Ils sont multiples. Le premier est l'efficacité énergétique pour réduire les émissions de carbone. C'est une préoccupation tout à fait louable dans le contexte actuel. Simplement, ce que l'on peut observer, c'est que la barre a été fixée assez haut puisque l'on veut faire une réduction extrêmement forte de la consommation d'énergie finale.
Le deuxième objectif est de développer les énergies renouvelables. Faire monter leur part à la fois dans la consommation d'énergie finale, avec le GNV (gaz naturel véhicule) ou la voiture électrique dans le transport, mais aussi dans le secteur tertiaire, dans le bâtiment, et bien sûr dans la production d'électricité.
Le troisième objectif est de réduire la part du nucléaire à l'horizon 2025 à 50 % contre 75 % aujourd'hui.
Enfin, le quatrième objectif est de maintenir la puissance nucléaire installée à 63,2 GWe, soit la puissance actuelle.
Quand on regarde ces objectifs, on s'aperçoit qu'ils ne sont pas nécessairement compatibles. Si vous voulez maintenir la puissance nucléaire installée à 63,2 GWe, cela veut dire que l'on va produire environ 400 TWh d'électricité nucléaire par an. Si l'on veut que ces 400 TWh ne représentent que 50 % de la production d'électricité, cela veut dire que l'on devra consommer beaucoup plus d'électricité qu'aujourd'hui. Si, dans le même temps, on souhaite réduire la consommation d'énergie finale, et notamment d'énergie électrique, je ne vois pas comment il sera possible de concilier le premier objectif avec le troisième?
Quelle est la place des objectifs climatiques dans la loi ?
Je pense que l'objectif est d'aller vers des énergies décarbonées. Et le nucléaire en fait partie ! C'est pourquoi, je pense qu'il ne faut pas opposer renouvelables et nucléaire, ce sont des énergies complémentaires.
La loi a une préoccupation très forte des objectifs climatiques. Elle dit « il faut réduire les émissions de gaz à effet de serre (GES) ». Mais, la France est plutôt un bon élève à l'échelle internationale. La réduction des GES n'a de sens que si on la fait à l'échelle internationale. C'est tout l'enjeu de la COP21. Sachant qu'il faut répondre à plusieurs questions : Quel est le meilleur mécanisme ? Est-ce une taxe carbone - à laquelle je suis assez favorable ? Si oui, comment l'appliquer à l'échelle mondiale ?
Ensuite, la deuxième question est : Est-ce que l'on fait une taxe carbone sur la production d'énergie ou sur la consommation d'énergie ? Est-ce que c'est l'empreinte carbone ou l'émission de carbone dans le pays qui produit ? Autrement dit : quand les Chinois fabriquent des produits qui consomment beaucoup d'énergies fossiles et que nous achetons ces produits, est-ce que l'on doit taxer les Chinois ou est-ce qu'il faut taxer les Français qui consomment les produits chinois ?

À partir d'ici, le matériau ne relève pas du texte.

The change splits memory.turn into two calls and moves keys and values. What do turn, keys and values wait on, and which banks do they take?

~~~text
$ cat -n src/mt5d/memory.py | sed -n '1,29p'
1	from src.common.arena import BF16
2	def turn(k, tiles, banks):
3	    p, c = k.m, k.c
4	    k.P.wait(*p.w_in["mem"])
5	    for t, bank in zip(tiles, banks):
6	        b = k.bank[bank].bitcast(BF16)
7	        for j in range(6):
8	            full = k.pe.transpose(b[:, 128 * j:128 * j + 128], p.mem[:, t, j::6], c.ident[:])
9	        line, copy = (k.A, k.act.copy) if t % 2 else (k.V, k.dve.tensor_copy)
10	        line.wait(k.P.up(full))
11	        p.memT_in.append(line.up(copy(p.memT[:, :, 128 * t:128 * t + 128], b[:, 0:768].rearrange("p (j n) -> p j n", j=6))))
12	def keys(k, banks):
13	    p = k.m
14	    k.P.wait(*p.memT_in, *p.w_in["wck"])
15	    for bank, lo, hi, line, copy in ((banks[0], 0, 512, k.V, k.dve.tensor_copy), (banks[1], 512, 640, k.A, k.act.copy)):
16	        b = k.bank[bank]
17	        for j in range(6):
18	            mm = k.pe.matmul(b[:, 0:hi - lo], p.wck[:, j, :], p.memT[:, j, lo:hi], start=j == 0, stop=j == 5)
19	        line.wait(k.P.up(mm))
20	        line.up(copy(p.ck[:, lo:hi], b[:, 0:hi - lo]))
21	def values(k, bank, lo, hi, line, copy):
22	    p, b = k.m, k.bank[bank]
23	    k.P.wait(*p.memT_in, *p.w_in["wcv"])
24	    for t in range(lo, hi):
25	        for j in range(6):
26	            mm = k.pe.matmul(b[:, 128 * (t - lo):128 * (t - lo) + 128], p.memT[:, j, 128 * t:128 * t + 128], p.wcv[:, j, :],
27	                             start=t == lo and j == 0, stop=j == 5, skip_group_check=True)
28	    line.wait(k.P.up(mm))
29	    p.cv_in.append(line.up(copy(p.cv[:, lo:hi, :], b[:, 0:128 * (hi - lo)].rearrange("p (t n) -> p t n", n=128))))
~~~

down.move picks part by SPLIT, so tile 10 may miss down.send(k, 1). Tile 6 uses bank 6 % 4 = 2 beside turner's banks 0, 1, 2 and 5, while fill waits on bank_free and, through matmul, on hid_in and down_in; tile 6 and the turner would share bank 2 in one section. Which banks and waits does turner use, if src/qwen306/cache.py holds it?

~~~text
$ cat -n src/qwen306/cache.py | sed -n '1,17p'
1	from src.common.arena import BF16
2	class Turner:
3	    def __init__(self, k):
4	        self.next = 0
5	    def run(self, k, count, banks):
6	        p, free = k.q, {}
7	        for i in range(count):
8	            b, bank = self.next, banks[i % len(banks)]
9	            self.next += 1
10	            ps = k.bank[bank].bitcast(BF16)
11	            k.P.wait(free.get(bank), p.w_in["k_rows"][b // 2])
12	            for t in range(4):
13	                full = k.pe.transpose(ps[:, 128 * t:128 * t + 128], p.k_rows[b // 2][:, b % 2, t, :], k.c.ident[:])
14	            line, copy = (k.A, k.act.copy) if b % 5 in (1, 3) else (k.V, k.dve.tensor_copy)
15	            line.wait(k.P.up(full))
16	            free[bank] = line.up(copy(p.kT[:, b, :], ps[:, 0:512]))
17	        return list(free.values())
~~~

La loi sur la transition énergétique s'inscrit parfaitement dans ces préoccupations. Ce qui est une très bonne chose.
Les renouvelables et le nucléaire sont-elles des énergies compatibles ?
Oui, ces deux énergies sont complémentaires. En matière de politique énergétique, les objectifs s'inscrivent dans le long terme : indépendance énergétique, mix relativement diversifié pour avoir de la flexibilité, etc.
Prévoir quelle sera la production ou la consommation d'énergie en 2050 n'est pas raisonnable. L'exercice est intéressant si l'on souhaite provoquer un débat. En 1974, à l'époque des chocs pétroliers, qui aurait pu prévoir ce qu'allait être le mix énergétique d'aujourd'hui, en 2015 ? Personne ! Il est donc essentiel d'avoir de la flexibilité.
Les renouvelables et le nucléaire sont des énergies qui, à long terme, ont vocation à se développer de façon complémentaire. Chaque pays pourra choisir une proportion plus ou moins élevée. Et pour cela, il faut une certaine « neutralité technologique ». Ce qui ne doit pas nécessairement dire « laisser faire les mécanismes du marché ». Cela veut dire qu'il faut éviter la discrimination négative ou positive, voire trop positive. On a beaucoup aidé les renouvelables à leurs débuts, c'était une bonne chose. Mais maintenant que les technologies sont matures, il faut arrêter avec un mécanisme qui a des effets pervers au bout d'un certain temps. Je suis favorable à une intervention de l'Etat dans ce domaine, mais il faut que la règle du jeu soit la même pour tout le monde !
En la matière, je crois que les Anglais ont raison. Ils misent à la fois sur l'efficacité énergétique, la sortie des énergies carbonées et sur deux sources de production : le nucléaire et les renouvelables. Dans les deux cas, ils ont conscience qu'il faut que l'Etat intervienne de façon équitable.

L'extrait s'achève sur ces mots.